The task:
Where does the word "could" show up in the records? Copy every line that holds it.
━━ Data records ━━
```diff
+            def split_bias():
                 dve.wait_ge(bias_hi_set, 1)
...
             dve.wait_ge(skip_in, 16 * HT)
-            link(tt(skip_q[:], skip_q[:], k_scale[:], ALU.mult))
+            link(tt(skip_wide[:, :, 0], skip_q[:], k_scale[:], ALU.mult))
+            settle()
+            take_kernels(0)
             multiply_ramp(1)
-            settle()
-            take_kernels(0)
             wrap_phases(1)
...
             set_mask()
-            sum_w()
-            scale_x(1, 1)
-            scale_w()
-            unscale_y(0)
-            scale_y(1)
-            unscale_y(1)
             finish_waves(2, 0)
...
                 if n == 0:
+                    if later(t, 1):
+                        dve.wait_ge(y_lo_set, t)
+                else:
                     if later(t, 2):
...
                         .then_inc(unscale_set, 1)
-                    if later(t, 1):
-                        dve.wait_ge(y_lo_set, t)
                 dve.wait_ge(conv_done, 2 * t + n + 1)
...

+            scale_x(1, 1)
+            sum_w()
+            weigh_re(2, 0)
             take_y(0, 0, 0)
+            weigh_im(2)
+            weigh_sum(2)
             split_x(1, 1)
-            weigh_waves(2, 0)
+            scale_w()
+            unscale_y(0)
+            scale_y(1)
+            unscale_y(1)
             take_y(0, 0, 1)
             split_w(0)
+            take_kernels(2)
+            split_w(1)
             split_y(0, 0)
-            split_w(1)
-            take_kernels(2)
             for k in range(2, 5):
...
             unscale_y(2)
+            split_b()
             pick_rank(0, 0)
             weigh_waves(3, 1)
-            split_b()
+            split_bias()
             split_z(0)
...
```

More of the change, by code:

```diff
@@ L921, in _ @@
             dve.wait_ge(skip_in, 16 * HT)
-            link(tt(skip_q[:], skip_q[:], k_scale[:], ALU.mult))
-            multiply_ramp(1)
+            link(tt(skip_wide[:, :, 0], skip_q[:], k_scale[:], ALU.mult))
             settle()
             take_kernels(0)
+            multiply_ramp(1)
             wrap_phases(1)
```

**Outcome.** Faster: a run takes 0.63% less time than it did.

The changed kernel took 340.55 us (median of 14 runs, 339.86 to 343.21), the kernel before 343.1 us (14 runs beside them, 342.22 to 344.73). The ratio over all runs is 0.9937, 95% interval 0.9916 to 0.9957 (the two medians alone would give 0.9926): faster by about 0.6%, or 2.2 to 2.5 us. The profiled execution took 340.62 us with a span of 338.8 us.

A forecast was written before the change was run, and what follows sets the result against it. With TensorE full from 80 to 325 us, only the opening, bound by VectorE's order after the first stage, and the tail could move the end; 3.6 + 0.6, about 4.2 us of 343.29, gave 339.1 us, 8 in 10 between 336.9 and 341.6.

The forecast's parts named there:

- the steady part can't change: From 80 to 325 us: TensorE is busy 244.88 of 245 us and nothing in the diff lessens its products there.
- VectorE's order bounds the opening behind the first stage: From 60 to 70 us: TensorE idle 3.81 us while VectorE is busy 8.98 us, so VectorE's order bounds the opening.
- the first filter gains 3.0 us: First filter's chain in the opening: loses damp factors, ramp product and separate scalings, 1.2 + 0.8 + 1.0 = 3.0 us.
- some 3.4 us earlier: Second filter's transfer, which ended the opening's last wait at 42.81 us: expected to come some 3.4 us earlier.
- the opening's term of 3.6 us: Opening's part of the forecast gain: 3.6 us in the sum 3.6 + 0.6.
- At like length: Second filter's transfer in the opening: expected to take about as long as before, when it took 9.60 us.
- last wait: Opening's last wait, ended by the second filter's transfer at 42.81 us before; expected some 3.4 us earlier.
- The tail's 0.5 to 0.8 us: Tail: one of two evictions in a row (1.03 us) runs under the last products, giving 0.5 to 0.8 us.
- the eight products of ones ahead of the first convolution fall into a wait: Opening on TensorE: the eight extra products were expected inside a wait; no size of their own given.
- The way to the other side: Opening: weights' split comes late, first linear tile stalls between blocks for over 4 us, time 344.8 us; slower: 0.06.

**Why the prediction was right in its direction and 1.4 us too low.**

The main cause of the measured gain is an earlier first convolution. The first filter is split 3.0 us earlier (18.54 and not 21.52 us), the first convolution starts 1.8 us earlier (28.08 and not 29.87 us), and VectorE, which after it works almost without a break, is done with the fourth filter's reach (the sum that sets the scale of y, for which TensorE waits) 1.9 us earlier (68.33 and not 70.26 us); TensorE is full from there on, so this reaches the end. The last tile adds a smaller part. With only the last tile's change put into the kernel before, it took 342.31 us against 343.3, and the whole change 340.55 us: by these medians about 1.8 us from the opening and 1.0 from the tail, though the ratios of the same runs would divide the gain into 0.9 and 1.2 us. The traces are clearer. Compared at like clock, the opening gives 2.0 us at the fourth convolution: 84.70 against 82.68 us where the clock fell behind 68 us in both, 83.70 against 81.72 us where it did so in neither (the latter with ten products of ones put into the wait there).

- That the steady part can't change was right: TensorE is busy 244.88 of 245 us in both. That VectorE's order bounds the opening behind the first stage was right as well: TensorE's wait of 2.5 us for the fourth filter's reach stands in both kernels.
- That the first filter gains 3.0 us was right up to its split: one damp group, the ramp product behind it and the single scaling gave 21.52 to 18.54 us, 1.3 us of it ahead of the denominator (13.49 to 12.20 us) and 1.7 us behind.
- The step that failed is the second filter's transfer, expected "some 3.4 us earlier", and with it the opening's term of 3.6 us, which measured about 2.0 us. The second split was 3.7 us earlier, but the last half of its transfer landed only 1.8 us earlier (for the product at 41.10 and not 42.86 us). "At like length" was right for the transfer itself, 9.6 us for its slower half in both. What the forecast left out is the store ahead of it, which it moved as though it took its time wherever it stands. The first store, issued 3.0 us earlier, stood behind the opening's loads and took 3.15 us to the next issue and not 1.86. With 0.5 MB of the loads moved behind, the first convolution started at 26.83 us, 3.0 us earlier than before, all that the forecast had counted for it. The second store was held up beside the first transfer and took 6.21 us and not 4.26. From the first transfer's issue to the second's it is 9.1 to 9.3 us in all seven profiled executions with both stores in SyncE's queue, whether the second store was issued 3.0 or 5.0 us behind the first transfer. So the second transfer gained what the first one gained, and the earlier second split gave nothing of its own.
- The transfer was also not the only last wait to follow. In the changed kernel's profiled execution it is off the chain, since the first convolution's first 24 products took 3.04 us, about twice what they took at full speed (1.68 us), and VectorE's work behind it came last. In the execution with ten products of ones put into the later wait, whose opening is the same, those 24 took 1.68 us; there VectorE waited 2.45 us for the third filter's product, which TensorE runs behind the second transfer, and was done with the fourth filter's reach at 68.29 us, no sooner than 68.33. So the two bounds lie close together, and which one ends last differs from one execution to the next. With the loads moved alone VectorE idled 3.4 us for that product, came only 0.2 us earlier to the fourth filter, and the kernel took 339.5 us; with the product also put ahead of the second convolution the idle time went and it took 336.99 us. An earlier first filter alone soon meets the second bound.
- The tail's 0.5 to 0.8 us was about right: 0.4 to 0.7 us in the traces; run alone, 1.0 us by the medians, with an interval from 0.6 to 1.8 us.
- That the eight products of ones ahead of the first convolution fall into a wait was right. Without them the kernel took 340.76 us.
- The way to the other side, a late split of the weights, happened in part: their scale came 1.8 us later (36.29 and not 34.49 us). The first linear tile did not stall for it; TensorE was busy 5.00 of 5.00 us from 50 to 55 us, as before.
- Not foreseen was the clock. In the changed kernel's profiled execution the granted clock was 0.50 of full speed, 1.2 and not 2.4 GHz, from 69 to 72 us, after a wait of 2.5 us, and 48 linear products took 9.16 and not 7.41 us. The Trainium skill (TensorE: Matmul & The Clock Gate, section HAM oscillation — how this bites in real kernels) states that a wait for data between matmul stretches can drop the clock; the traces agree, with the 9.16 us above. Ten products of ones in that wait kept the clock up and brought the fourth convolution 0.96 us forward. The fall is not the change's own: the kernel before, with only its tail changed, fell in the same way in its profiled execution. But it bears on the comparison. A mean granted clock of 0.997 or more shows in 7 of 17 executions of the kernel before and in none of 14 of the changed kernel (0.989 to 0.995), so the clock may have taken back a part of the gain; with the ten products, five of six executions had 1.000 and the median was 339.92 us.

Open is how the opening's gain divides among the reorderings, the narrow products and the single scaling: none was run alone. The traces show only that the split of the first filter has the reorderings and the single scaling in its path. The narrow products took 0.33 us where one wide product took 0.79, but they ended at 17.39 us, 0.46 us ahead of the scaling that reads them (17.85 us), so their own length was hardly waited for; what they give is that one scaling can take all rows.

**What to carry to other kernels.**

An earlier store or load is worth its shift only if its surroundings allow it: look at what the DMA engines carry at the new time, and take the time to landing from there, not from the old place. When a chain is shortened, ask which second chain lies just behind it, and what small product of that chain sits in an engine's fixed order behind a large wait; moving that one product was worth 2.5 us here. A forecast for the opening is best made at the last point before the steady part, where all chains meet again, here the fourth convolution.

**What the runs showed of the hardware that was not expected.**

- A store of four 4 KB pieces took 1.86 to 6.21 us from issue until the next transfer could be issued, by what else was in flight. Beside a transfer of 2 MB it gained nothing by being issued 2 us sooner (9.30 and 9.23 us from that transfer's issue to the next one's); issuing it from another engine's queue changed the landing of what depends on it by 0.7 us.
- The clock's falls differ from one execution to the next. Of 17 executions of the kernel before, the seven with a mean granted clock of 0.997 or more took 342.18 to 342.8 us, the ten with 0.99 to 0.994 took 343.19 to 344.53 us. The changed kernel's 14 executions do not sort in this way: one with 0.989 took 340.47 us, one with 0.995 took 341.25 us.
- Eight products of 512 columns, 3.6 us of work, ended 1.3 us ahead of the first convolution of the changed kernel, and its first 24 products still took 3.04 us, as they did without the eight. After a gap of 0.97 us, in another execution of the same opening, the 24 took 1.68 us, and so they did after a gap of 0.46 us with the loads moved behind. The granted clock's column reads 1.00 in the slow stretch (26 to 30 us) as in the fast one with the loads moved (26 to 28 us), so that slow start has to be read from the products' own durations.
━━━
Task result:
A forecast was written before the change was run, and what follows sets the result against it. With TensorE full from 80 to 325 us, only the opening, bound by VectorE's order after the first stage, and the tail could move the end; 3.6 + 0.6, about 4.2 us of 343.29, gave 339.1 us, 8 in 10 between 336.9 and 341.6.
- A store of four 4 KB pieces took 1.86 to 6.21 us from issue until the next transfer could be issued, by what else was in flight. Beside a transfer of 2 MB it gained nothing by being issued 2 us sooner (9.30 and 9.23 us from that transfer's issue to the next one's); issuing it from another engine's queue changed the landing of what depends on it by 0.7 us.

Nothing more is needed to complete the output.